Key Terms in this Chapter

Demand Planning: Demand Planning is a function in any supply chain organization wherein forecasts or expected sales patterns are created based on historical sales, trends, seasonality for a particular product or a category of products.

Capacity: The work that can be done over a specified period of time. It can be calculated at the Work Center, Work Area or Plant Level. It is usually stated in hours. Capacity = (number of machines) X (utilization) X (efficiency) per time period.

Inventory Turns (Inventory Turnover): The number of times that your inventory cycles or turns over per year.

ABC Classification: A method of classifying inventory into groups. A typical method is to multiply the Unit Price by the annual Expected Volume.

Statistical model: A statistical model embodies a set of assumptions concerning the generation of the observed data, and similar data from a larger population. A model represents, often in considerably idealized form, the data-generating process.

Safety Stock: The stock held any location in the supply chain network that is in excess of what the company expects to sell or ship. The purpose of Safety Stock is to act as buffer inventory to account for unexpected customer orders, longer than expected manufacturing or transportation time.

Statistical: The likelihood that a result or relationship is caused by something other than mere random chance.

Supply Chain Network: The network created amongst different companies producing, handling and/or distributing a specific product. Specifically, the supply chain encompasses the steps it takes to get a good or service from the supplier to the customer.

POS (Point of Sale Data): Data that shows the actual units sold. Usually tracked by bar code scanning.

Supply Variability: Variability in expected supply at a location from the source due to variation in lead times, transportation, logistics, supply or information sharing issues.

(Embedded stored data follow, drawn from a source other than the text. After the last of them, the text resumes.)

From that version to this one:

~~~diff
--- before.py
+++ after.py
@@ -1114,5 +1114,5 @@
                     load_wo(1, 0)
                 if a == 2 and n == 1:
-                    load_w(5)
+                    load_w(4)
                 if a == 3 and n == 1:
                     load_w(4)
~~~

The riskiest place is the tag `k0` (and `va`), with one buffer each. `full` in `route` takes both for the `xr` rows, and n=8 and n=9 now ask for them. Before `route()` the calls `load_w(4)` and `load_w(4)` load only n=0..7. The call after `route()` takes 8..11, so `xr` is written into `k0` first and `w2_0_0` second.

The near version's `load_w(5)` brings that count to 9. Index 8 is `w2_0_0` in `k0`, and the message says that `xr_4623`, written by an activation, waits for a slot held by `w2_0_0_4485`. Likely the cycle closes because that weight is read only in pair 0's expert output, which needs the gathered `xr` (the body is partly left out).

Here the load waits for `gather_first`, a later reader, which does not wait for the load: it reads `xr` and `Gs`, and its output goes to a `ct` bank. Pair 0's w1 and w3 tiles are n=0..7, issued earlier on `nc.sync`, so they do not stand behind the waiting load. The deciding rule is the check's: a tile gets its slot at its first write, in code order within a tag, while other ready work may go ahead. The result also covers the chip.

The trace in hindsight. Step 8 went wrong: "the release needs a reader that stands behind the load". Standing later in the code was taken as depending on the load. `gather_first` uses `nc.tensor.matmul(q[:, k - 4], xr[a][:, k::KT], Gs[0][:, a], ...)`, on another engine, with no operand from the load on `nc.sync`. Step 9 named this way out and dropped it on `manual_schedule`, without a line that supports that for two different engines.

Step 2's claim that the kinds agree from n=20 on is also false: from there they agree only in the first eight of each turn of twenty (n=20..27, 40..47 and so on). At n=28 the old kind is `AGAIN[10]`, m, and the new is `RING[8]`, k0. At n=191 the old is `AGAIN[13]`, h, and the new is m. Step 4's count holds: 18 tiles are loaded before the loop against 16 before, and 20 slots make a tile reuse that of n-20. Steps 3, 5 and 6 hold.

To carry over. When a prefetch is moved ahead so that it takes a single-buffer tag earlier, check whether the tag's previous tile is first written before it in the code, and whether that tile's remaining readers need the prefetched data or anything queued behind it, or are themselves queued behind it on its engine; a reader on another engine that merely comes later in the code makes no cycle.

Stock Outs: A stock out, or out-of-stock (OOS) event is an event that causes inventory to be exhausted. While out-of-stocks can occur along the entire supply chain, the most visible kind are retail out-of-stocks in the fast moving consumer goods industry (e.g., sweets, diapers, fruits).

Empirical: It is derived based on what is experienced or seen rather than on theory.

Logistics: It deals with managing and controlling the flow of goods from the source of the production to the marketplace.

Variability: Variability is basically the difference between what we expect from something and what actually happens. It is the statistical distribution of outcomes one can expect from a process.

Lead Time: The time between the need for goods and the receipt of the goods. This time can be made up of order preparation time, manufacturing time, transportation time, receiving time and quality check time.

Standard Deviation: A quantity expressing by how much the members of a group differ from the mean value for the group.

Forecast Error: A comparison between actual demand and forecasted demand. It is usually stated as a percentage.

Customer Service Levels: Certain goals are defined and the service level gives the percentage to which those goals should be achieved.

Demand Variability: How variable is your demand or actual sales from expected behavior or trend.

Supply Chain Planning: Supply chain planning (SCP) is the forward-looking process of coordinating assets to optimize the delivery of goods, services and information from supplier to customer, balancing supply and demand.

Forecast: An estimation of the future demand for a product. It is usually stated as a quantity (or value) over a specific time period. There are a number of inputs into a forecast, such as: historical data, market trends, marketing data and sales force feedback.